Sehr oft musste ich zwischen diesen durchgehen. Jedes mal fühlte ich mich beobachtet. An sonnigen Tagen standen alte und junge Männer sogar in vier Gruppen eng im Kreis. Auf den Hemden und Sakkos ließ das, durch das Laub der Bäume scheinende Licht der Sonne, wunderbare Mosaike entstehen. Sie standen und richteten ihren Blick konzentriert nach unten. Die Platanen bedeckten die Gruppen mehr und mehr mit grünem Licht. Keinem fiel auf, dass plötzlich eine neugierige blonde Frau unten ihnen stand, die versuchte das Geheimnis zu lüften.

Weil ich mehr sehen wollte, stand ich zwischen den Mädchen auf der Bank. Sie haben mir unaufgefordert Platz gemacht, trotzdem hat mich keine von ihnen wirklich wahrgenommen. Niemand hat etwas gesprochen – wozu auch. Während wir ruhig standen, stieg plötzlich stickiger roter Staub auf. Es war schön dem Wirbel zuzuschauen. Schwarze Augen, scheinbar ohne Pupillen waren in ständiger Bewegung, wie ferngesteuert. Zehn Minuten dauerte es, bis sie einzeln oder zu zweit den Platz verlassen haben.

Ich stieg ins Auto. Die Straße konnte man gerade noch sehen aber die Wohnblocks verbargen sich hinter diesigem hellem Dunst. Die Wolke stand direkt vor uns.

„Siehst du etwas?“

„Wovon redest du. Was meinst du?“

„Was ist da hinten, da draußen?“

„Ich kann nichts sehen. Es ist sehr hell.“

„Es ist sicher das Meer, das weiß ich – ich höre es rauschen. Ich muss unbedingt zum Meer, einmal im Jahr muss das sein. Mich verschlingt diese Helligkeit.“

„Ich sehe kein Meer, ich sehe gar nichts – es ist mir auch egal.“

Ich springe aus dem Auto. Dieses Rauschen – rundum ist es hell, sehr hell. Ich rieche das Meer und meine Haut fühlt sich samtig an. Ich laufe in dem diesigen Licht den Strand entlang, zwischen liegenden und sitzenden Menschen, die ins Nichts schauen. Würde ich dem Licht ganz folgen, würde ich sicher ins Wasser laufen. Es muss ganz nahe sein. Dieses grelle Licht wirkt wie eine warme Wand, die mich davon abhält, durchzulaufen. Niemand überschreitet diese Grenze und taucht in das helle Licht ein. Es ist warm und das Licht ist grell.
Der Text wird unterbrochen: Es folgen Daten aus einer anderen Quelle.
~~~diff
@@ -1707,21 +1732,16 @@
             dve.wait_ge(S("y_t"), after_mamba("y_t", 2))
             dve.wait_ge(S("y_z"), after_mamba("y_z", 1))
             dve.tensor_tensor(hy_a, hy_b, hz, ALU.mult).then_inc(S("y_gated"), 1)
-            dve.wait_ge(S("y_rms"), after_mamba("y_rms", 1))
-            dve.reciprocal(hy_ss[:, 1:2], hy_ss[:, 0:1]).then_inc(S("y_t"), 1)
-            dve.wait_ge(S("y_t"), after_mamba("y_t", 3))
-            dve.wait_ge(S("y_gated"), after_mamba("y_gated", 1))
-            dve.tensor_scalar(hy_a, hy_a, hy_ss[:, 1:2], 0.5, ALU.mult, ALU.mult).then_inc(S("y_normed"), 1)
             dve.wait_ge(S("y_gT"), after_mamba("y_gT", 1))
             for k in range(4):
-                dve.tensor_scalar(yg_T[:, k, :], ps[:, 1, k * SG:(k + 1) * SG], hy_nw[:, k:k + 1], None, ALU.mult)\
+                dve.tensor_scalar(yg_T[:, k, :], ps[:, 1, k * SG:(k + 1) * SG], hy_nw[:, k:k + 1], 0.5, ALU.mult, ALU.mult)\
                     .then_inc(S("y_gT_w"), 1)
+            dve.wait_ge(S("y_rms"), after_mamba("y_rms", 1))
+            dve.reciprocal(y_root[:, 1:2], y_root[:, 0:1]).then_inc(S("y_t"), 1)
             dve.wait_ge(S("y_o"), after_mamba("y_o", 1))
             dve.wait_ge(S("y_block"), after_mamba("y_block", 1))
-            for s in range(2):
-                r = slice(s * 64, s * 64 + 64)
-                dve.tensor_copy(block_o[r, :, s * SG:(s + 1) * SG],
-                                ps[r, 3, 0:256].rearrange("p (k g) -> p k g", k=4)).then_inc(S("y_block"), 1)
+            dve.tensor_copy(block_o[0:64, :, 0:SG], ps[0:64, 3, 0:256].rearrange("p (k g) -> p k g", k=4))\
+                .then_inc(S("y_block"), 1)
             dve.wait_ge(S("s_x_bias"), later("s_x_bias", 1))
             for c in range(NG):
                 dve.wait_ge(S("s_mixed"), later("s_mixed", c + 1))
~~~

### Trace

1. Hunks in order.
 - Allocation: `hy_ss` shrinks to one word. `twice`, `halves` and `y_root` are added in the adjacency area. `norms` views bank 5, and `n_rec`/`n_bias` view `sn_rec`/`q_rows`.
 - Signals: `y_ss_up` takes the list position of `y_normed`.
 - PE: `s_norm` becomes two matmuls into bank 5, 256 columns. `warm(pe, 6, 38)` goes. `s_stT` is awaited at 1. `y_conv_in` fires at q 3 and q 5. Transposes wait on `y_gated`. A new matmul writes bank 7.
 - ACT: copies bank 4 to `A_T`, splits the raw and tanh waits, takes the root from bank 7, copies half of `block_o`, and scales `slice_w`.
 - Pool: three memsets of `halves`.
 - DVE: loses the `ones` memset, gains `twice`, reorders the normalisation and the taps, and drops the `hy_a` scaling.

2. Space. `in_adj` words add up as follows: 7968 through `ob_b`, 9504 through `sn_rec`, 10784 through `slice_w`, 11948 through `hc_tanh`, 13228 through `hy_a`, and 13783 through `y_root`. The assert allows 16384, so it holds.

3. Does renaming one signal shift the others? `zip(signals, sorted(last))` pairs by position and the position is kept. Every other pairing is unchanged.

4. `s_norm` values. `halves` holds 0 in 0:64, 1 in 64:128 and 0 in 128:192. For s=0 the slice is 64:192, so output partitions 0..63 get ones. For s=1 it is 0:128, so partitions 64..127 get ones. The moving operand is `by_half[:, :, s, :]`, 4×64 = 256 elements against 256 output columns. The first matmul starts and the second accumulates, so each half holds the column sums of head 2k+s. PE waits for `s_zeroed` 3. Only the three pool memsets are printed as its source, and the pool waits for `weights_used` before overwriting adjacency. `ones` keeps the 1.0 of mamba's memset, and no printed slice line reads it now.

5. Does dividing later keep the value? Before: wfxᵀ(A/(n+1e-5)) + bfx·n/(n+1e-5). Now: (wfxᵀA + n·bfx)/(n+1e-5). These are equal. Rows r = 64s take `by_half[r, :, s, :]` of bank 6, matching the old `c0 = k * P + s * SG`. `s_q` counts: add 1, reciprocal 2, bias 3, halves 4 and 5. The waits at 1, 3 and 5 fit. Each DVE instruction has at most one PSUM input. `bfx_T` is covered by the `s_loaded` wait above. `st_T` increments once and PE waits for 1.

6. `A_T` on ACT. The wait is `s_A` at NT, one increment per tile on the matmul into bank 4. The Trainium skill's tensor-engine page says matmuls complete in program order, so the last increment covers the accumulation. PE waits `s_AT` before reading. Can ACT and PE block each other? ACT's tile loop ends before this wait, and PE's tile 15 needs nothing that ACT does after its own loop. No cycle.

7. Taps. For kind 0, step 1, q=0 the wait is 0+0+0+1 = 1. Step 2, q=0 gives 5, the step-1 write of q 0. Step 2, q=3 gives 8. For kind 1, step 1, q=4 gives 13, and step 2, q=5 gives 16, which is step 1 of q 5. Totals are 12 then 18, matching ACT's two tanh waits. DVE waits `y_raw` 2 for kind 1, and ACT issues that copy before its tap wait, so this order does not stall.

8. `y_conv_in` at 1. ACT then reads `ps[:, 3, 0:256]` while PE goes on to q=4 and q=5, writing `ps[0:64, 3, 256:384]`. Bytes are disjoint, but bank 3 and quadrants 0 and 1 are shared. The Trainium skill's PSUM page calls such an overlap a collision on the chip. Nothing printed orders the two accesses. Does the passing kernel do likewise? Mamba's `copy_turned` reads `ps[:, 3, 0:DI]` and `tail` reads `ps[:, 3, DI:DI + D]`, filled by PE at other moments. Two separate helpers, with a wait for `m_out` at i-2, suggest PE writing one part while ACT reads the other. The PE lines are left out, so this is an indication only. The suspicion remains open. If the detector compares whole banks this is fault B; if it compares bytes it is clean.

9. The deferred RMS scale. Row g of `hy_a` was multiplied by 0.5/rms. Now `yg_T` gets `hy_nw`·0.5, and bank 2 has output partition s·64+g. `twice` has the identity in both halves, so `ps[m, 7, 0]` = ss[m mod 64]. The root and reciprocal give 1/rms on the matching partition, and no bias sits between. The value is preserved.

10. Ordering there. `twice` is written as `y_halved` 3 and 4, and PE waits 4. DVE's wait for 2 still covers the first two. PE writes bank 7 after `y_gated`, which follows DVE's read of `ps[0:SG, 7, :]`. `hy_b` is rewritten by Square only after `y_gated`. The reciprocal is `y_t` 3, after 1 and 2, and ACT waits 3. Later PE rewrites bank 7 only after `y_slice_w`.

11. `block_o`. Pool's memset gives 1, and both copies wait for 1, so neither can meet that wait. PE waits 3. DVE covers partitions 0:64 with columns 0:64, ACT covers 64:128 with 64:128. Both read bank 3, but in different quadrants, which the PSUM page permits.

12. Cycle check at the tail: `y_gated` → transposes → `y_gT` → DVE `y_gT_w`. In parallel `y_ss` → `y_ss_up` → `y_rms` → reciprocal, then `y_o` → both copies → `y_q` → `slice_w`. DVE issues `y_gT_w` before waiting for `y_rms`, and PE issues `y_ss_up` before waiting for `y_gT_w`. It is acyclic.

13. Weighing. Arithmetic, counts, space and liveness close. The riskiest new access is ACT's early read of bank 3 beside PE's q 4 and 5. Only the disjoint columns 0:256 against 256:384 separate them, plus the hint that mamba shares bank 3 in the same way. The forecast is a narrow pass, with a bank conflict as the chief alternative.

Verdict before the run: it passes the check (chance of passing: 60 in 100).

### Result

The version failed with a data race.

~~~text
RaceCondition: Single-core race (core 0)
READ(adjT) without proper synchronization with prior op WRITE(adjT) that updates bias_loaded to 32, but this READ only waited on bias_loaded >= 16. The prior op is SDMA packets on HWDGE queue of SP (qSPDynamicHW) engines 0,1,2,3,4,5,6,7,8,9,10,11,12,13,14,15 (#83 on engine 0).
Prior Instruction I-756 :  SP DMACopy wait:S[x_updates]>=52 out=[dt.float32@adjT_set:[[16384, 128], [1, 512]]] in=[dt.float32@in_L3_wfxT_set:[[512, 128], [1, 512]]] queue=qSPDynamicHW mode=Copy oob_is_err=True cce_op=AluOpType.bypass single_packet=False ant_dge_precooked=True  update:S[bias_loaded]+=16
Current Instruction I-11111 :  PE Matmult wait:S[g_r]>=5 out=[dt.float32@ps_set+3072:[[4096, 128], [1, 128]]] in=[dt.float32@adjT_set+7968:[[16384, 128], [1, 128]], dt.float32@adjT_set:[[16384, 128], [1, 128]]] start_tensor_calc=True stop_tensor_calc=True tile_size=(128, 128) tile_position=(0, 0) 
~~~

Wir kommen endlich am „Ende der Welt“ an.

Von dem Ort, wo ich stehe, ist es ungefähr noch einen halben Meter zum Abgrund. „Klick“ – ein Bild von mir in absolut freiem Zustand. Kein Geländer umzäunt das „Ende“ Europas. Europa ist frei!

Ich starre in die Weite, so wie alle anderen im Kollektiv mit mir. Was für eine Einbildung – jeder starrt und schaut doch alleine und für sich selbst.

Ich blicke ins goldene Nichts. Meine Vorstellung: dort draußen muss Amerika sein. Nein, ich glaube dort liegt Cuba.